Psychological testing on the wards?
- A variety of tests are applied for screening for different problems; WRAT/premorbid IQ tests, memory test when suspicion of Korsakoff's Syndrome, tests for impulse control and, primarily, the WAIS for general intellectual functioning.
- Trainees often help with testing.
Future of CPs
- Tim Cate, outgoing chair of Division of Clinical Psychology of the BPS believes that 50% of CPs won’t work directly for Trusts but will be contracted, working for private organisations.

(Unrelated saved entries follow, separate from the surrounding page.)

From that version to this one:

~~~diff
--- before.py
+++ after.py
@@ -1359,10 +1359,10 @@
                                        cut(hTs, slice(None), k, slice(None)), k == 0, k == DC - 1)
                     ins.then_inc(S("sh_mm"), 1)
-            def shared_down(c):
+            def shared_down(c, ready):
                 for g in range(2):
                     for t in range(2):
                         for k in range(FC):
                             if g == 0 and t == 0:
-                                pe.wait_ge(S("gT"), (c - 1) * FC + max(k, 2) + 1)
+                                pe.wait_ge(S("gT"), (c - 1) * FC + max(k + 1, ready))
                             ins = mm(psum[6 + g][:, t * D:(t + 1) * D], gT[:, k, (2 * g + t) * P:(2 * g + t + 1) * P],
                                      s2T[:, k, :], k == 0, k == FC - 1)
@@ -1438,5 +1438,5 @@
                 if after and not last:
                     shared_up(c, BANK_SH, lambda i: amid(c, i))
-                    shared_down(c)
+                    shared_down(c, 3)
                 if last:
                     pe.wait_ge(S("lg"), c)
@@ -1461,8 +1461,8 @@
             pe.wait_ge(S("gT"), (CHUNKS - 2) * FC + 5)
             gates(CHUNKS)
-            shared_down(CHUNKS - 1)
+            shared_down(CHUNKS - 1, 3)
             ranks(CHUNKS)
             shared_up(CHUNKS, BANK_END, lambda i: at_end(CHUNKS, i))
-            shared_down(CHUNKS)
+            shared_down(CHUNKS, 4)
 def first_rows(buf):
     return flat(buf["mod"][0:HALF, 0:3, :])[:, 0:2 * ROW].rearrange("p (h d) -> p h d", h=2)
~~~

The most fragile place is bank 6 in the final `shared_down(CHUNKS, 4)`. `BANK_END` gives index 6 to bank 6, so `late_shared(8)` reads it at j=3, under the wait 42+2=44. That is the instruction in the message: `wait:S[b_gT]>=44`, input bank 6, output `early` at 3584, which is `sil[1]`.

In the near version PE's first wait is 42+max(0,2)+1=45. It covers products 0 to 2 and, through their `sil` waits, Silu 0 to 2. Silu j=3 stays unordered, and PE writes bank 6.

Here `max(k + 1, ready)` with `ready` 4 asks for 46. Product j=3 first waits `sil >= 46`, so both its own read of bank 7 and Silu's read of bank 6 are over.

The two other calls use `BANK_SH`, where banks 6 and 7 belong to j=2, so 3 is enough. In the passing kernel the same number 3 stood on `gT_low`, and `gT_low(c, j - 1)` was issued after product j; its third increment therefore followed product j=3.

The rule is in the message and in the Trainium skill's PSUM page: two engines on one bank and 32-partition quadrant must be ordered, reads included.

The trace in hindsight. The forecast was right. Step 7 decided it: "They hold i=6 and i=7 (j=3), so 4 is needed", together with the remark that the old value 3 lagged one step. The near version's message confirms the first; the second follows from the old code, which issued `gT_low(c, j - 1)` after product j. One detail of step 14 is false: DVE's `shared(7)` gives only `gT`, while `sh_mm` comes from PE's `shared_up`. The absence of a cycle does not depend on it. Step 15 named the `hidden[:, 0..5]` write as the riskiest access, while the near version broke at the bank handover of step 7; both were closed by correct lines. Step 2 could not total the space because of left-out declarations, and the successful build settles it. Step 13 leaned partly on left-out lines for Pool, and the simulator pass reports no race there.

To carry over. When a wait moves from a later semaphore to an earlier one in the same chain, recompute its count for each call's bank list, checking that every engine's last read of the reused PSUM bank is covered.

- Dr. Hanna believes this may come to be true, but also that graduating CPs cannot rely on posts in “traditional” settings (eg psychology departments). There is likely to be a greater call for doctoral level expertise in areas of high risk and complexity—potential applicants would be advised to consider gaining experience in these areas. There could be a growth of CPs working with psychosis & at risk people, in crisis teams, CHMTs and assertive outreach teams – this means CPs will work where they are most needed, which will be challenging and stressful but also rewarding.
- There will be new Band 6 posts for Cognitive Behavioural Therapists (CBT therapists) which will be likely be regulated by the British Association for Behavioural and Cognitive Psychotherapies. These posts may provide an attractive alternative to other avenues should applicants find that they are not readily gaining interviews for clinical psychology training courses.
The group thanked Dr. Hanna for his time and sharing his ideas.